Very little of this space has been dedicated to Katie lately.  It seems that after six years the horrible loss that once took my breath away, that filled every minute’s thought, has become just part of my story.  Dealing with Autism has an everyday appearance in my life, and so it consumes me more.  The fact is that Katie dying was a singular event, a horrible, life shattering, wish it had never happened, if only it could have been different, why God?, singular event.  Six years later I’ve lived through it, and I can be happy again.  I would have never thought that possible in the early days (month’s, years?), but it is, and I am grateful for happiness.  I’m not “over it”, as I suspect some would be relieved to hear me say, I’m simply 6 1/2 years through it.

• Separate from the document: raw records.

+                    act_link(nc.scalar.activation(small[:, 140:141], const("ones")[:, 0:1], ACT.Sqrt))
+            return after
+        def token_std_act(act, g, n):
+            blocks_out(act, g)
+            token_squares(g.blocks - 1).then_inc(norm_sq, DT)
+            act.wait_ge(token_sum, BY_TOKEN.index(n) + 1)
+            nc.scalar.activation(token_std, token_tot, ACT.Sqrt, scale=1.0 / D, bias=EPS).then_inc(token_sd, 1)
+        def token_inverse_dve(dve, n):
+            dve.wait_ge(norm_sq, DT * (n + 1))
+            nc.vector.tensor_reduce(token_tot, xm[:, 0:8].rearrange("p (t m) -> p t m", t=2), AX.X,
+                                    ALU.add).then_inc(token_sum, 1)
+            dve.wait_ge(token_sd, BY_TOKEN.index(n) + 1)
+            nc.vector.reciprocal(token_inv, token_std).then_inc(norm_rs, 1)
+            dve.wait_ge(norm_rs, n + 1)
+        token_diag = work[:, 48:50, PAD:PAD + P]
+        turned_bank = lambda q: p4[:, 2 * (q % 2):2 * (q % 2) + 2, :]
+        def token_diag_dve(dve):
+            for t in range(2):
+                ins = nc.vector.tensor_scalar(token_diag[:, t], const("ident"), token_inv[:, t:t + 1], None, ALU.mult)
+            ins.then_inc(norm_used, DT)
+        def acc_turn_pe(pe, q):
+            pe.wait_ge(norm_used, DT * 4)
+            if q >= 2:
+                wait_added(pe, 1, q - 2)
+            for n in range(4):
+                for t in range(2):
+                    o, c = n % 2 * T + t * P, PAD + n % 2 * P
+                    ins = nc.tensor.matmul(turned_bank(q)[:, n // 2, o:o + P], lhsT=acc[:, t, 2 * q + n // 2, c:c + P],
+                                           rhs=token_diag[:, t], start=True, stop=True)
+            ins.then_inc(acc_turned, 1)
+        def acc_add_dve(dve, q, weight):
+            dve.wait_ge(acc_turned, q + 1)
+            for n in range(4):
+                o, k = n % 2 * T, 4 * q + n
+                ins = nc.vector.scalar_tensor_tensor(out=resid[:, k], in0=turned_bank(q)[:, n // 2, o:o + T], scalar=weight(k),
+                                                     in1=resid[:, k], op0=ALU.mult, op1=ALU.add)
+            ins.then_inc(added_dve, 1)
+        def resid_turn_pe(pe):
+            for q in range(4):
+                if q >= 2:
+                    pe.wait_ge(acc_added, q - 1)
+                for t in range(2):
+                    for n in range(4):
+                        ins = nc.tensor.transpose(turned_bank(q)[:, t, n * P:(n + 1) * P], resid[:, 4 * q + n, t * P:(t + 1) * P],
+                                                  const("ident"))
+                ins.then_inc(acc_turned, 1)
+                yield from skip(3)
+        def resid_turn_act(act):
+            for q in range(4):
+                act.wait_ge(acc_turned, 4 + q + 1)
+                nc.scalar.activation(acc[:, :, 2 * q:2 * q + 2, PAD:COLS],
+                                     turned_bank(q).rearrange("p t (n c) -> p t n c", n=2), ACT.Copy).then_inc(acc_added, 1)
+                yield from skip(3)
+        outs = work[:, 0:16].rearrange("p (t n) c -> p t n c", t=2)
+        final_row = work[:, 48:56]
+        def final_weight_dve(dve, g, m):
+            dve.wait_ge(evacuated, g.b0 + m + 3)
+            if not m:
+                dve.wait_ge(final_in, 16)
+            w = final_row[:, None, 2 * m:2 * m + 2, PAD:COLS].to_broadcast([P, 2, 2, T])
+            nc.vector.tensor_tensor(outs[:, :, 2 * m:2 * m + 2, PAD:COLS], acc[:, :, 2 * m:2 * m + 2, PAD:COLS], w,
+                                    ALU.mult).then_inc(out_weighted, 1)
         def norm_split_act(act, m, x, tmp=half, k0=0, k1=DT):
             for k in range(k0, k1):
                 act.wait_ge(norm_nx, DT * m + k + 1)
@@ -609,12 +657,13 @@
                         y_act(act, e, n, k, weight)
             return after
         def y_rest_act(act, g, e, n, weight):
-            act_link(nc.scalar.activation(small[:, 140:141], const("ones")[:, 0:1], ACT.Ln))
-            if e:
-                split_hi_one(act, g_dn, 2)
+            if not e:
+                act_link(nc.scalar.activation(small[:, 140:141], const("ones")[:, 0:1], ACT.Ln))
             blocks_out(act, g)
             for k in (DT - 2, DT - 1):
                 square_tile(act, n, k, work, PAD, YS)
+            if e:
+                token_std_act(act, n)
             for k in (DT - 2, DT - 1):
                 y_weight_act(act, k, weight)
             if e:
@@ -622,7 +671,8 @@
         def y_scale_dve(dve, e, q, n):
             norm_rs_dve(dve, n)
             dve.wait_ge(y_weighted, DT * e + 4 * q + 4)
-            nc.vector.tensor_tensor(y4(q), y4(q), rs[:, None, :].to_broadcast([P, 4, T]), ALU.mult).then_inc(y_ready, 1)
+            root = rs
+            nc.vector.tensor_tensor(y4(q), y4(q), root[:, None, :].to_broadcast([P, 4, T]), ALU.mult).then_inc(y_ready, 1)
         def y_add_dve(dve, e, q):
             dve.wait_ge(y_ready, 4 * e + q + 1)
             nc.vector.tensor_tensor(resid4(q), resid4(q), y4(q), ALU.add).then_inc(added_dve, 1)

Our darling Kate is thought of often, with joy more often these days, which is nice.  Tonight was Thanksgiving and she was missed.  I can only imagine how she would fit at our dinning room table.  Kyle and I spent some time talking about her this evening, and the truth is, had Katie lived we likely wouldn’t have the kids we have today, we wouldn’t live at this house, and even  our dining room table would be different too.  None the less, I like to imagine her as though she would have fit into this family,and this life.

October is Baby loss awareness month, October 15 is the international remembrance day for the same cause. So I think of her more often this month.  When I log on to facebook about half the people I “converse” with have an emblem for the cause as their avatar.  In fact about 1/2 of my friends, maybe more, have lost a baby, it’s a strong connector.

So whether you’ve lost a baby to miscarriage, stillbirth or neonatal death, or you know someone who has, it is a day to remember all the tiny people who hardly had any time on this Earth.  If you are reading this I’m asking you to light a candle for Katie, whether you knew her or not:

Everyone is invited to light a candle on October 15th at 7pm in ALL TIME ZONES.

If everyone lights a candle at 7pm and keeps the candle burning for a least 1 hour, there will be a continuous WAVE OF LIGHT over the entire world on October 15th, Pregnancy and Infant Loss Remembrance Day.

For more information please visit http://www.october15th.com/

If you have lost a baby there is also a great site where you can post your picture as “The face of pregnancy and infant loss”  it also adds your baby(ies) name(s) to a wall of remembrance.  It is, of course, an American site with American stats, but is incredibly moving. http://www.iamtheface.org/

And hey if you are going to light, or lit a candle for Katie it would do my heart some good if you say so in the comments box.